▶ _Exercise prompt_: Please copy every line from the following entries in which the word "second" appears.

Records from a data collection:

::::

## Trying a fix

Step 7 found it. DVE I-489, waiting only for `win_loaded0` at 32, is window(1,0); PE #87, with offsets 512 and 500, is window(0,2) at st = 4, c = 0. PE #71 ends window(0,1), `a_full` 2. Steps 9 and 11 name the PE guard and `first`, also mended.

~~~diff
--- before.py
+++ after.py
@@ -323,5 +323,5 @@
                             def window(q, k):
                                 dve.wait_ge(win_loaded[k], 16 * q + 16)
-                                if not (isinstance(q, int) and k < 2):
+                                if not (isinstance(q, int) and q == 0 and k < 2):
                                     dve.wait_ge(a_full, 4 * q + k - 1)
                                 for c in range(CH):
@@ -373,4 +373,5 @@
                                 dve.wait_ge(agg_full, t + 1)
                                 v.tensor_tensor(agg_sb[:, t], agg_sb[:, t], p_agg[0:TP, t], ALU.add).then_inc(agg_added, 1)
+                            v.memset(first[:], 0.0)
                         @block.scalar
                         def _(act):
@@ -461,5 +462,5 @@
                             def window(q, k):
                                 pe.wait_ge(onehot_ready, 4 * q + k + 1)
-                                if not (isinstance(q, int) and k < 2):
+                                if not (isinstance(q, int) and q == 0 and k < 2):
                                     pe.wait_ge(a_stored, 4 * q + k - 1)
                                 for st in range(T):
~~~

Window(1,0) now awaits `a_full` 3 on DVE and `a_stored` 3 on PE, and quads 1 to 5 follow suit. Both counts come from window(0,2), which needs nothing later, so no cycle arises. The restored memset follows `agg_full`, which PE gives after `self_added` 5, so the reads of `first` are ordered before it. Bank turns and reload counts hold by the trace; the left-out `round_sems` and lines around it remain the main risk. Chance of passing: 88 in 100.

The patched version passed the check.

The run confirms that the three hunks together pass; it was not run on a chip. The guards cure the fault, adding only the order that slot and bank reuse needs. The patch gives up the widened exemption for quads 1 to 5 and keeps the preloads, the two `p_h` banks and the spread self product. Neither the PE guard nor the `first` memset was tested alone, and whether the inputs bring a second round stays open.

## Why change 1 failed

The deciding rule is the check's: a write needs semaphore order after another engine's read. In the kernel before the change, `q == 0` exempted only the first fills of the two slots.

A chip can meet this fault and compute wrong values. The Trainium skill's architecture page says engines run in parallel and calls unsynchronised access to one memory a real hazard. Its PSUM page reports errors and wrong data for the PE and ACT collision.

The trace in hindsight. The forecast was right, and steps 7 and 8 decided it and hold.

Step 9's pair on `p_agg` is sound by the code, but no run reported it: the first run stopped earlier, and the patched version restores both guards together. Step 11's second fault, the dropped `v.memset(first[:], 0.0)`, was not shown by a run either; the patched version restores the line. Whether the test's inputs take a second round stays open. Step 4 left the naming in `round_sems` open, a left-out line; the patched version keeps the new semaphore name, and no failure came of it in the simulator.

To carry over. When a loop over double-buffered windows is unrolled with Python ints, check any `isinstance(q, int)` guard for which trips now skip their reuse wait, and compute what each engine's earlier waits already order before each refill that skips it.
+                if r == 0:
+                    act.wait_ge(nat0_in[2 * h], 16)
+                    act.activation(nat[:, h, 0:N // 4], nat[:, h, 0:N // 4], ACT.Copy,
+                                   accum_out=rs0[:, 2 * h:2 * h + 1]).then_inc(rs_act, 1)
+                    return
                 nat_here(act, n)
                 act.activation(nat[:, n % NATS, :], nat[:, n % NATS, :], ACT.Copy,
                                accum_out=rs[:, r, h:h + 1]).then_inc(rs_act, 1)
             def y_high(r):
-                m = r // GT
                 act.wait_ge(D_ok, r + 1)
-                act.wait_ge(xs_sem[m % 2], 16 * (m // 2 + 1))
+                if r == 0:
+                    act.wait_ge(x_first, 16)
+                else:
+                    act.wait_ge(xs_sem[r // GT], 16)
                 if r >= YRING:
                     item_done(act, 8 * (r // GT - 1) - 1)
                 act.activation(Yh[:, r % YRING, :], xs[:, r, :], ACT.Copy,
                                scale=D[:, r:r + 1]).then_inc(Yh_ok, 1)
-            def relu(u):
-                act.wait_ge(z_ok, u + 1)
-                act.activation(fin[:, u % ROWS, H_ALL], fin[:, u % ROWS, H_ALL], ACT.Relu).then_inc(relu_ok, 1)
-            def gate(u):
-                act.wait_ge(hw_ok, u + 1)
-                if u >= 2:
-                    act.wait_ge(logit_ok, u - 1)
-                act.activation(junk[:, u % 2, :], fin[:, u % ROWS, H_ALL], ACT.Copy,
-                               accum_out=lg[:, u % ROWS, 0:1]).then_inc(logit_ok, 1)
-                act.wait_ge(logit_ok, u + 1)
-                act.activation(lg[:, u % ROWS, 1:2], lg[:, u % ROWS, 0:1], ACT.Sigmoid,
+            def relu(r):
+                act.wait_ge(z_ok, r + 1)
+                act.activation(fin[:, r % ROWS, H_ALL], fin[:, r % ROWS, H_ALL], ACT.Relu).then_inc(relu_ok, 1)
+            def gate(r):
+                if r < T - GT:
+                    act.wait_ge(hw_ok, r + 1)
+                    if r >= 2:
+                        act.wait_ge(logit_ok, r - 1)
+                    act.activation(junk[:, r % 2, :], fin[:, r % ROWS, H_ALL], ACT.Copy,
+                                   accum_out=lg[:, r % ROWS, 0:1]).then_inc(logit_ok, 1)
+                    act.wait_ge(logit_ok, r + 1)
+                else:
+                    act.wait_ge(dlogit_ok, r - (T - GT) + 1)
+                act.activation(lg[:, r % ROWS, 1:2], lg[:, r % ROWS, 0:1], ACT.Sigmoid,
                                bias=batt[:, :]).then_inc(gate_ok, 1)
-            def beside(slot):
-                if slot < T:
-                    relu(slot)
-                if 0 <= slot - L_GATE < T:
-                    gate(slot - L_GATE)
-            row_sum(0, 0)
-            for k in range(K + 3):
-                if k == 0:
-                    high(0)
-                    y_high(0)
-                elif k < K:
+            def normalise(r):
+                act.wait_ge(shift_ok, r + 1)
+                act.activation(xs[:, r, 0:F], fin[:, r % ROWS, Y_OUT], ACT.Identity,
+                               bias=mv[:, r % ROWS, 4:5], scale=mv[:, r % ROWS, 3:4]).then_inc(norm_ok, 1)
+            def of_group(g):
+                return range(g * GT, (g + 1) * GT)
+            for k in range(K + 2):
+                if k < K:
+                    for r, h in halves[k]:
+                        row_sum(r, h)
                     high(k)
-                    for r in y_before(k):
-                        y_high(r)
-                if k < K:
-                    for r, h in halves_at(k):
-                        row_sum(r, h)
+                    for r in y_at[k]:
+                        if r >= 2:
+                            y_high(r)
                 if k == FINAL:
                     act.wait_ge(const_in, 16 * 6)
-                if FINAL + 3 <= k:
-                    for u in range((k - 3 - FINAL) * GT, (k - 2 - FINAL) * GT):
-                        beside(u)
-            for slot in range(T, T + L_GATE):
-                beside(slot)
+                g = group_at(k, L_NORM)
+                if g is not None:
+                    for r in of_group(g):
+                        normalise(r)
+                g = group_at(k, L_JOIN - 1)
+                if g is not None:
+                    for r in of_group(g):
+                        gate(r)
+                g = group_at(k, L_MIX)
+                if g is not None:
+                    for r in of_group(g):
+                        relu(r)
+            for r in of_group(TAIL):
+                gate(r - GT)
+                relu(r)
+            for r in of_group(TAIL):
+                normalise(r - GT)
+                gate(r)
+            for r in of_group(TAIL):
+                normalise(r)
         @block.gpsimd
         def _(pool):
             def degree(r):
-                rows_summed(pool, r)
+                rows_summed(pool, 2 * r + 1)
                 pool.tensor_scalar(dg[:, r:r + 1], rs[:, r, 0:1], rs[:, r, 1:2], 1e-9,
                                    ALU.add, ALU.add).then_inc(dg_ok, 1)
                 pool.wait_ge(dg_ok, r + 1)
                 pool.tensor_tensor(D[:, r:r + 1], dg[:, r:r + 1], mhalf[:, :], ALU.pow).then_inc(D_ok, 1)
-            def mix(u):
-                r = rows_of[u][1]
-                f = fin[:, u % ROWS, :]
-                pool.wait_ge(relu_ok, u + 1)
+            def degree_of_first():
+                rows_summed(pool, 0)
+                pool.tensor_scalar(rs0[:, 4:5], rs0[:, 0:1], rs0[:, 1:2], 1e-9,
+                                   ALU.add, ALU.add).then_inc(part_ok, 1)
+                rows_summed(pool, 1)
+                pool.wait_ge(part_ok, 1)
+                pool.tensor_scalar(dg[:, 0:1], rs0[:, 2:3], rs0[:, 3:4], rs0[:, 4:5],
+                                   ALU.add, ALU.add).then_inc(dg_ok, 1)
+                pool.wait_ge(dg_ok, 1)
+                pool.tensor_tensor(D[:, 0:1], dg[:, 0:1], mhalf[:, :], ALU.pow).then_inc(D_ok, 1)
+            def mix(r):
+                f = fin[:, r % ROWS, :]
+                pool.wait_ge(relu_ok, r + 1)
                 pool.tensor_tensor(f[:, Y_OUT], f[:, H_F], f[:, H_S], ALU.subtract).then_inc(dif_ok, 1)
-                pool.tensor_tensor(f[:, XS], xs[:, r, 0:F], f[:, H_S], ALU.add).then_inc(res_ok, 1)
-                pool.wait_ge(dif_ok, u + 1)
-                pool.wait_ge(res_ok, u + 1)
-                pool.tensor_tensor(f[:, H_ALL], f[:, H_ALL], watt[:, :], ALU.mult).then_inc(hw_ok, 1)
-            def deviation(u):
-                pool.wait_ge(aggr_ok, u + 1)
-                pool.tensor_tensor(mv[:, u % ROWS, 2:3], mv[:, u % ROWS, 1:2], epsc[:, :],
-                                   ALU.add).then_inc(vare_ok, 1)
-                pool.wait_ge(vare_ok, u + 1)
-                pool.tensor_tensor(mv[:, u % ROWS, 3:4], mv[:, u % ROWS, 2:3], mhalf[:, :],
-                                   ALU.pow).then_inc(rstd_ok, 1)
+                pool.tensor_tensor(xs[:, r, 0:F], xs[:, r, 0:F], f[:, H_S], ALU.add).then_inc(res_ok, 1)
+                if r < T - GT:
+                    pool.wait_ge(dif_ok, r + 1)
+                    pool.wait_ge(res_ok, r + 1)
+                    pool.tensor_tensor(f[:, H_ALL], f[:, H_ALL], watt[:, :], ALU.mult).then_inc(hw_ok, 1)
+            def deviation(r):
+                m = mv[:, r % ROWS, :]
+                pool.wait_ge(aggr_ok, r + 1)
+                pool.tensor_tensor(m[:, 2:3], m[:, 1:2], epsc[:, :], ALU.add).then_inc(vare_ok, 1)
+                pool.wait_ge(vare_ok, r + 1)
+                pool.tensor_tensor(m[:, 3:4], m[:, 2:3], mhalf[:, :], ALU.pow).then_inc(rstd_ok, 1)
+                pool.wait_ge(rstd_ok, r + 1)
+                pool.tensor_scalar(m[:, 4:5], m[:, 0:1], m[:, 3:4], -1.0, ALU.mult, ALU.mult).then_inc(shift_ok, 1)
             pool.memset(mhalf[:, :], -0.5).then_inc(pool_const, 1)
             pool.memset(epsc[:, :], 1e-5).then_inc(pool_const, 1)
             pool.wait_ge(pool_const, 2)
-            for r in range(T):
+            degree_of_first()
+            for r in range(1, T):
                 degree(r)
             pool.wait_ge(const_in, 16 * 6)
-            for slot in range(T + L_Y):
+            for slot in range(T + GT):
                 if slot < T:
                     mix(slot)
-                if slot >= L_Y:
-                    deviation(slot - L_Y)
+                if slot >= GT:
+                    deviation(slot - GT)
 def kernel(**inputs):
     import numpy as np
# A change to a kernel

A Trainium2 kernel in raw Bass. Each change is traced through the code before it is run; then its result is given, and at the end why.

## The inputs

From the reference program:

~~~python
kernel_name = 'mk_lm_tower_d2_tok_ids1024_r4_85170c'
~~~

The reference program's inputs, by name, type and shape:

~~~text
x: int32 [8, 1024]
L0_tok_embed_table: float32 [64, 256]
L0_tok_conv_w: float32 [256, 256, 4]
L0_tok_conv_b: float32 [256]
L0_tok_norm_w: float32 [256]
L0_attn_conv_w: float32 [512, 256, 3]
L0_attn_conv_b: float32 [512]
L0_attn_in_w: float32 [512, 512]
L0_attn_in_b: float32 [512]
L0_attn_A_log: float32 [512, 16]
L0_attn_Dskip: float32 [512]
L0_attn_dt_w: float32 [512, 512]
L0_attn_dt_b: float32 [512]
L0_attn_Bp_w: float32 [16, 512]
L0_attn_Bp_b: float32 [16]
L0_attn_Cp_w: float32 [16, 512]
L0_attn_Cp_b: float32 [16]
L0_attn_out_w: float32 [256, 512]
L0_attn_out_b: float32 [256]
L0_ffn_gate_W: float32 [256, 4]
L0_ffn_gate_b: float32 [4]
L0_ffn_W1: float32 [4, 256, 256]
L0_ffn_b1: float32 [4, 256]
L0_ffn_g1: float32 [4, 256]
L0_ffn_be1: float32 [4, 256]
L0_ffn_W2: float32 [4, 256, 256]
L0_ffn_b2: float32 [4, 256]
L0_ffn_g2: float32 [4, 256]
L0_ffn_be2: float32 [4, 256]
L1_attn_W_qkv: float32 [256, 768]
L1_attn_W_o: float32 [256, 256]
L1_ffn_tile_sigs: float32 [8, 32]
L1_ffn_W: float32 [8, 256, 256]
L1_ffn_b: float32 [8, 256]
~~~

::::

▶ _Task answer_:
The run confirms that the three hunks together pass; it was not run on a chip. The guards cure the fault, adding only the order that slot and bank reuse needs. The patch gives up the widened exemption for quads 1 to 5 and keeps the preloads, the two `p_h` banks and the spread self product. Neither the PE guard nor the `first` memset was tested alone, and whether the inputs bring a second round stays open.
Step 9's pair on `p_agg` is sound by the code, but no run reported it: the first run stopped earlier, and the patched version restores both guards together. Step 11's second fault, the dropped `v.memset(first[:], 0.0)`, was not shown by a run either; the patched version restores the line. Whether the test's inputs take a second round stays open. Step 4 left the naming in `round_sems` open, a left-out line; the patched version keeps the new semaphore name, and no failure came of it in the simulator.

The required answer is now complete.